Longitudinal Research with Educators on Teaching Current Events
At-a-Glance Summary
The problem space: An organization created a new product line that was a significant departure from its existing product and services. They had not done user research prior to developing the new product line and were essentially building the plane while flying it.
During the first year after launch, they needed data showing whether it was meeting the needs of its target user (teachers) and achieving the business goal of acquiring new users. This information was crucial to determine whether to continue putting resourcing into developing the product line.
This case study shows how I conducted longitudinal UX research over a period of four years to:
Help stakeholders understand how users’ behavior and needs were evolving over time
Track user retention and engagement
Measure the impact of iterative design changes over time
Read on for more details in the full case study below.
Context
About the Client
I have had the privilege of working with an organization for nearly eight years that specializes in providing products and services for middle and high school teachers. Their mission is centered on cultivating empathy and civic engagement among students.
Business Goals
Although classified as a nonprofit, it is helpful to consider this organization from a business perspective. Picture a company that allocates most of its resources to B2C products and services within the education sector.

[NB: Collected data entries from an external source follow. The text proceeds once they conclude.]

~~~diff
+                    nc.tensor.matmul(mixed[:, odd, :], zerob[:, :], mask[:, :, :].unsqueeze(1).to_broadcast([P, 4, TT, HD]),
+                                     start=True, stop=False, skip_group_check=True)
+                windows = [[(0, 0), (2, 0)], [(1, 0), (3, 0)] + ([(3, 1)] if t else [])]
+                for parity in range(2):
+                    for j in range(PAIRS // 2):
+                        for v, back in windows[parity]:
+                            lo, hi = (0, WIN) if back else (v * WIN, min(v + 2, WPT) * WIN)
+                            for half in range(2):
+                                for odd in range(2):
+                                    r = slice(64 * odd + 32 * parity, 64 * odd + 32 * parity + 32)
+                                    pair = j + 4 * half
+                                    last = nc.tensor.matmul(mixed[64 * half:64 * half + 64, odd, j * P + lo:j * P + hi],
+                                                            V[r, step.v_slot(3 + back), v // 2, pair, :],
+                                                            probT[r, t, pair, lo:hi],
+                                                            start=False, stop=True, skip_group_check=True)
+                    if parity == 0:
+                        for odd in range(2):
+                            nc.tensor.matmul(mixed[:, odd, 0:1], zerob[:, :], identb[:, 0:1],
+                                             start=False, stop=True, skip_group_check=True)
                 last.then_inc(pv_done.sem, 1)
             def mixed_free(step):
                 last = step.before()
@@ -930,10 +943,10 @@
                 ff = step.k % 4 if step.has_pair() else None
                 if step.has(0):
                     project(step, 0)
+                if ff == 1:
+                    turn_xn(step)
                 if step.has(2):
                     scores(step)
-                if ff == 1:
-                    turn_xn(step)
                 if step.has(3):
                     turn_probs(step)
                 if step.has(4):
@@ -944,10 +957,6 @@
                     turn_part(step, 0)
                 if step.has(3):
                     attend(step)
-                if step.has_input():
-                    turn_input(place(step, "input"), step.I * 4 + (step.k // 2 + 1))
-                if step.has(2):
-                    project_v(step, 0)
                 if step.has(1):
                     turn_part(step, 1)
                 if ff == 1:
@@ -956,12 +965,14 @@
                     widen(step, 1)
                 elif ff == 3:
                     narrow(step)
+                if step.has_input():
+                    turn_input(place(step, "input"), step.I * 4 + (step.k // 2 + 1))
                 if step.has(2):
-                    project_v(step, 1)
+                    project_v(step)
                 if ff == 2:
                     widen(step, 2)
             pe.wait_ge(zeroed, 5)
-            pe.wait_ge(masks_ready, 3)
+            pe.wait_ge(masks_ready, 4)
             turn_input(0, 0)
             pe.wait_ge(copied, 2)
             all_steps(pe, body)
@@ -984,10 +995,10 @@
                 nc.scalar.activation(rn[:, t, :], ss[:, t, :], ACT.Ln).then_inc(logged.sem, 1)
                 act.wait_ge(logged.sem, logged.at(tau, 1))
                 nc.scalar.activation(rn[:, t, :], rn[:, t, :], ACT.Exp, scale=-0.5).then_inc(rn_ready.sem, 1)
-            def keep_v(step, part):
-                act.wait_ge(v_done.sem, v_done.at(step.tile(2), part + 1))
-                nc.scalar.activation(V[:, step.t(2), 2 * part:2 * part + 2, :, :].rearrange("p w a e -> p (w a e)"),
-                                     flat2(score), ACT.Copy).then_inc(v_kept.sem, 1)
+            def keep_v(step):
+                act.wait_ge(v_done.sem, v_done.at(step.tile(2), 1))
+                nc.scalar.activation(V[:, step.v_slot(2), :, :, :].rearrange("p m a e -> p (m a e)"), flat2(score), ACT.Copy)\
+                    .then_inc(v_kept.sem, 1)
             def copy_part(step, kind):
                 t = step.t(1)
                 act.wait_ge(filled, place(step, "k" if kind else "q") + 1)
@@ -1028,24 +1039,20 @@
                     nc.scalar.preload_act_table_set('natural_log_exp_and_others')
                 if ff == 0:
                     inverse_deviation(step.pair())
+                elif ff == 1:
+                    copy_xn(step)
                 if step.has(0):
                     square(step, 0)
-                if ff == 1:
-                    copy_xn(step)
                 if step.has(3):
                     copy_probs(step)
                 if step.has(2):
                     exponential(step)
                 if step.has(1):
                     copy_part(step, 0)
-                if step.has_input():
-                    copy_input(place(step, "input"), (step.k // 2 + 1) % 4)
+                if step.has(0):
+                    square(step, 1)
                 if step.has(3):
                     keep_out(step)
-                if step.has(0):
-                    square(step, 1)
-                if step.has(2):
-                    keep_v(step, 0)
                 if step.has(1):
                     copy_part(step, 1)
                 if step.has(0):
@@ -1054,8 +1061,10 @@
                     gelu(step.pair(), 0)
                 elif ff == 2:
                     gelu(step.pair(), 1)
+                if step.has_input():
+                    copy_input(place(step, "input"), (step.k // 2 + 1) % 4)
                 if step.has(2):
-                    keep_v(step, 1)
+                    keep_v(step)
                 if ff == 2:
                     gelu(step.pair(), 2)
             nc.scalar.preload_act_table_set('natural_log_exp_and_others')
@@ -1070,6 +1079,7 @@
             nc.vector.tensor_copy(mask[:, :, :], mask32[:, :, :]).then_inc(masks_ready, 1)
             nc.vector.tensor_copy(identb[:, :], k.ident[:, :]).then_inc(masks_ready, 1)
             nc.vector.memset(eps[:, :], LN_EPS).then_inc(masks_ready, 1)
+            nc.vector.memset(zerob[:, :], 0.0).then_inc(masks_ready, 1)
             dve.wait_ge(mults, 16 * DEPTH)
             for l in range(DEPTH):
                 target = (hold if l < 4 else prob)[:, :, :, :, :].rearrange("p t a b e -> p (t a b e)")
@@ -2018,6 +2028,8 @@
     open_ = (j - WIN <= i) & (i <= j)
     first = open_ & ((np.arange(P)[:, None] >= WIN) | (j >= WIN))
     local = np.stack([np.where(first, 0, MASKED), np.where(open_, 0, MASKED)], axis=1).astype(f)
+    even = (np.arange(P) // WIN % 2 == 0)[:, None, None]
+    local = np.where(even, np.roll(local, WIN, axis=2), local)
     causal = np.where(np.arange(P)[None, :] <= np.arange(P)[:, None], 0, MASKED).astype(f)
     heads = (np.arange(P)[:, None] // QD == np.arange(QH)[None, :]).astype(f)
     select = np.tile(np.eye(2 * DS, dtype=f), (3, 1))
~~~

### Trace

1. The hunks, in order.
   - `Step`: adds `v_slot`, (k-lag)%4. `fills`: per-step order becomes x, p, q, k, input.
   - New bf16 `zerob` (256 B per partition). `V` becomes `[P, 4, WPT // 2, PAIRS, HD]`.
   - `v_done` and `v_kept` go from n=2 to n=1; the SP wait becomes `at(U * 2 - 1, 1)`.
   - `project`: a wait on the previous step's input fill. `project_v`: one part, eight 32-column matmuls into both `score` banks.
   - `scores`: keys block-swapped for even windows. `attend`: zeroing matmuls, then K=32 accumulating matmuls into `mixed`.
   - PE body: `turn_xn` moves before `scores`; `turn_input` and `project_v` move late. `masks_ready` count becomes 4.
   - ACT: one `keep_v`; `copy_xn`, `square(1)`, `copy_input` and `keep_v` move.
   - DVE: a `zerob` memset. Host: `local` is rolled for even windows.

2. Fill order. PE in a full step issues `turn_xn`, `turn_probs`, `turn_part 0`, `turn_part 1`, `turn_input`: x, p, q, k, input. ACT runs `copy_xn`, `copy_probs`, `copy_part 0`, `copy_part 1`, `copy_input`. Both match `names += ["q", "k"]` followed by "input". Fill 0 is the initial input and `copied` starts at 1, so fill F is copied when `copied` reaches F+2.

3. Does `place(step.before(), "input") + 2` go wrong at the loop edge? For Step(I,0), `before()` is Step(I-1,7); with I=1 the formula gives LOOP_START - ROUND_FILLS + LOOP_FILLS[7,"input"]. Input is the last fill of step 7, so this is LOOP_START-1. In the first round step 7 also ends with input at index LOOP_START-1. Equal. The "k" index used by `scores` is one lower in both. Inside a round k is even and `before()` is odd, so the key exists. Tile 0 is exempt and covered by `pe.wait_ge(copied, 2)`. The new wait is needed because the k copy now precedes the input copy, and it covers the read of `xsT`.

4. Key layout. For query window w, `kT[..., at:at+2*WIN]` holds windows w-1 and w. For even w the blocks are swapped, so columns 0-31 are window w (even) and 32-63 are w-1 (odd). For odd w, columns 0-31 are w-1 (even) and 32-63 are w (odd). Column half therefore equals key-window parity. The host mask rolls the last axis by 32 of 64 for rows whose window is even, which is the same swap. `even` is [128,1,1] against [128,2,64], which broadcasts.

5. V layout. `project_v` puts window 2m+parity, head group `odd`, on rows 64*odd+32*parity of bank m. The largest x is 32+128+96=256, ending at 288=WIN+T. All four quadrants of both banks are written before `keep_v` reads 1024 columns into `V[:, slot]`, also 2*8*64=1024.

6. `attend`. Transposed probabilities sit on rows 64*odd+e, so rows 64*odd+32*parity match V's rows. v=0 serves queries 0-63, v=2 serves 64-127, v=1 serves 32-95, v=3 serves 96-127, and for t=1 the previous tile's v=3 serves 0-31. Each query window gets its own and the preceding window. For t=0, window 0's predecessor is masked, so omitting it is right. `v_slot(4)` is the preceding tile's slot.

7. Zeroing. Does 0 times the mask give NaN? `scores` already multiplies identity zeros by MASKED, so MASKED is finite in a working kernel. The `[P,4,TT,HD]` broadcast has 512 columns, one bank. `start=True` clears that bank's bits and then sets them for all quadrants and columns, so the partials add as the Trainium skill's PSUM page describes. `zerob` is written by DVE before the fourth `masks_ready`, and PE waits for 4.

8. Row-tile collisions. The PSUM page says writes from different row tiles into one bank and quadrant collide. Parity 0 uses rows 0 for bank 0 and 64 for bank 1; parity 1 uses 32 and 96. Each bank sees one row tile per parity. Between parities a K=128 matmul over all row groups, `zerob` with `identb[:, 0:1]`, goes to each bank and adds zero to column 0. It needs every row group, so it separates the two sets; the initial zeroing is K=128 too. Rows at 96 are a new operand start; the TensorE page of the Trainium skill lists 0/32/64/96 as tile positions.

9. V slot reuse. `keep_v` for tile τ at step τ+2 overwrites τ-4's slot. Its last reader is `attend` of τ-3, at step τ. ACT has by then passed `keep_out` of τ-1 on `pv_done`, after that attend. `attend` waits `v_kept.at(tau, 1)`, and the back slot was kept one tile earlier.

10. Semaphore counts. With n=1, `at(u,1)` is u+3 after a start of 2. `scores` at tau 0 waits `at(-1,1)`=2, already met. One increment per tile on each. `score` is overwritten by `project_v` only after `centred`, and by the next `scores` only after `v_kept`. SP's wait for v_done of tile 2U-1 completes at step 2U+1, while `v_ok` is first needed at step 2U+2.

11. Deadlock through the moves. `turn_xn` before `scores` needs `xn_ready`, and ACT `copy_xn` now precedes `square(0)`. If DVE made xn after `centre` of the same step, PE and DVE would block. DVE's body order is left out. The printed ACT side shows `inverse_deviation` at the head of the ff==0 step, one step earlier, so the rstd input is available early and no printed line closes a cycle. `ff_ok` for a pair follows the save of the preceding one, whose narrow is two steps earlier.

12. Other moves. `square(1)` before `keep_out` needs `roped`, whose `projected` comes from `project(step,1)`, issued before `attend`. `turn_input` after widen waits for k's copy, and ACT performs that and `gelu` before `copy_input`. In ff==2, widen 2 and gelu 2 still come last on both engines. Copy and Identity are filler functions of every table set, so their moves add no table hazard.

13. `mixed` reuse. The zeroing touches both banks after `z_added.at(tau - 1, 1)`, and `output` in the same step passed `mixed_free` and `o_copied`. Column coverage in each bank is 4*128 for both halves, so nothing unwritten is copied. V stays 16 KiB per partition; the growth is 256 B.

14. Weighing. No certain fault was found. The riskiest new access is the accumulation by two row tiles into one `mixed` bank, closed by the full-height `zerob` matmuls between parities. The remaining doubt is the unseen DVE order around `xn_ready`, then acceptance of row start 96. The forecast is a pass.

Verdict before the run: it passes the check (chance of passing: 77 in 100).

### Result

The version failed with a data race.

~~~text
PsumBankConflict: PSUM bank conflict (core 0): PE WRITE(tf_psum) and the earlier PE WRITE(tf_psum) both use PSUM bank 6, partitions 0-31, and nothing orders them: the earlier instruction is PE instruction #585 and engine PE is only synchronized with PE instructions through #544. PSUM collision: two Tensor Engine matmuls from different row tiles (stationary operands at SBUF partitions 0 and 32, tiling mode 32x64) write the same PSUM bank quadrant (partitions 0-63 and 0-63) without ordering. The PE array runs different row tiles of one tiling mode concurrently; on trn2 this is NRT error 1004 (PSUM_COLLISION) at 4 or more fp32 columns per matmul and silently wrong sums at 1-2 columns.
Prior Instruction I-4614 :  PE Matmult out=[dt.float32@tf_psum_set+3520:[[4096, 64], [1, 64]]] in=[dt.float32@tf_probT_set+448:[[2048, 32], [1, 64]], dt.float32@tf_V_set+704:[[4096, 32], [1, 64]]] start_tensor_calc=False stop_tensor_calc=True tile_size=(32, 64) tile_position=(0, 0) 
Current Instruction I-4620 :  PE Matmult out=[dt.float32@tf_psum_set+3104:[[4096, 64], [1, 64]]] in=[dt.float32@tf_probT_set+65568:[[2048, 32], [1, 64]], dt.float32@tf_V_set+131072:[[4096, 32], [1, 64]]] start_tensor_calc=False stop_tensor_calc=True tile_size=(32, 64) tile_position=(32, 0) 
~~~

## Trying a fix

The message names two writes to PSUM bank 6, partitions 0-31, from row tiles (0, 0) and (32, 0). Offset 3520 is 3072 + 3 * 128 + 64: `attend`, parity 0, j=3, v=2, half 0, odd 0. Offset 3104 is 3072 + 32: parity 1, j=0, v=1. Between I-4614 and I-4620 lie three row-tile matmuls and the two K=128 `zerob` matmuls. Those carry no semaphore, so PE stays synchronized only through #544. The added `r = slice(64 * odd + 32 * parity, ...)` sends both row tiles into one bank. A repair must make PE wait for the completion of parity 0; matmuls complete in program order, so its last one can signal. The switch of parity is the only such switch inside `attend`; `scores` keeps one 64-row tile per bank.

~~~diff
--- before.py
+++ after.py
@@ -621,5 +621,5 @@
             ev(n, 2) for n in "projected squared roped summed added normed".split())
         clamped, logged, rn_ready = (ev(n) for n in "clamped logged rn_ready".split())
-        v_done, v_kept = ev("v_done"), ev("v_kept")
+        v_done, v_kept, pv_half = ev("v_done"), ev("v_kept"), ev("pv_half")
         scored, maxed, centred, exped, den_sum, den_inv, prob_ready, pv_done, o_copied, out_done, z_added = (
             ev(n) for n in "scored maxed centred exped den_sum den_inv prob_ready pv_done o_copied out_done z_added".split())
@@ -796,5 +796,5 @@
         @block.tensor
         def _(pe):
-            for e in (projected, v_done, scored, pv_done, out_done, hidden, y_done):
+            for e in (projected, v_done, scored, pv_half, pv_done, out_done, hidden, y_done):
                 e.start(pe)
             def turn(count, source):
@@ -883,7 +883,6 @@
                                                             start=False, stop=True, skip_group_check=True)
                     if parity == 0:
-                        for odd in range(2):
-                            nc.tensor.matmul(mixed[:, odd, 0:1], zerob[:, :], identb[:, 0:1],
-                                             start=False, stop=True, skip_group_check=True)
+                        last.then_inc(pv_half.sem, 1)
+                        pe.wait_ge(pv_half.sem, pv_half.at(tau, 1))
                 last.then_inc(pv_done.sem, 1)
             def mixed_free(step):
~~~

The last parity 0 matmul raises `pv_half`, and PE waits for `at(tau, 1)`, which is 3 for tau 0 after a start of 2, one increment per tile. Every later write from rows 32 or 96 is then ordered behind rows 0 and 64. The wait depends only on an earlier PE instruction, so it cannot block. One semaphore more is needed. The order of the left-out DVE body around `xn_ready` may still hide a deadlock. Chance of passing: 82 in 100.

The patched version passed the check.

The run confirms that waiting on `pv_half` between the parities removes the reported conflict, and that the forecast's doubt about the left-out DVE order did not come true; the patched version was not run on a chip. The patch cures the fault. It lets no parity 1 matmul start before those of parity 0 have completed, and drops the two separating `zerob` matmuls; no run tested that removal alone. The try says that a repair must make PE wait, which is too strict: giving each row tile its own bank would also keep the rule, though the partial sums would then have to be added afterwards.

To expand their reach and impact among educators, they aimed to acquire new leads while deepening engagement with existing customers. This led to the development of a project focused on current events, which would not only generate new customers but also offer a fresh alternative to their traditional long-form case studies and textbooks.
The Current Events Project
In 2018, a cross-functional team was established to create biweekly content in response to breaking news events that aligned with the organization’s mission.
As the UX researcher and designer on the project team for four years, my focus was on providing data-informed recommendations to colleagues for iterative design changes that would improve the usability of our resources, and connecting stakeholders with feedback from real users.
How can we better understand the needs of our audience and identify opportunities to improve our product?
Understanding the Problem
Following the first year of the project, during which over 25 resources were released, stakeholders in leadership sought to determine whether the new product line was viable as a method of acquiring new customers and whether the content was effective at filling a gap in our existing offerings. I needed to evaluate if the resources were having a positive impact so that leadership could decide whether continued investment was justified.
While metrics such as high page traffic, low bounce rates, and an average time on page exceeding five minutes indicated engagement, I recognized the need for more granular data than what aggregate tools like Google Analytics could provide. This was essential for developing comprehensive UX strategy recommendations.
Research Questions
Some of the research questions I focused on over the course of four years were:
Were teachers using our current events resources with their students? Why did they decide to use our materials vs. another resource?
What challenges or pain points did teachers have when using the resources in the classroom with their students?
What obstacles did the teachers face more generally when it came to teaching current events in the classroom?
Were they finding the resources useful and usable?
How did users modify the resources and adapt them to suit their needs? And why did they modify them?
The timeline above shows the different types of research conducted over the course of the current events project from its product launch in 2018 through 2022.
In addition to ongoing analysis of behavioral metrics from Google Analytics over the course of the project, surveys were sent out in 2018 and 2019, each of which had approx. 200 respondents.
I also conducted two literature reviews in 2018 and 2021. The first review focused on the general landscape of teaching current events in a middle and high school setting. The second review, conducted in 2021, focused on how needs and conditions had changed post-pandemic (*when a national shift to online learning occurred). I also coded and analyzed feedback we received outside of surveys from 67 users over the course of the project.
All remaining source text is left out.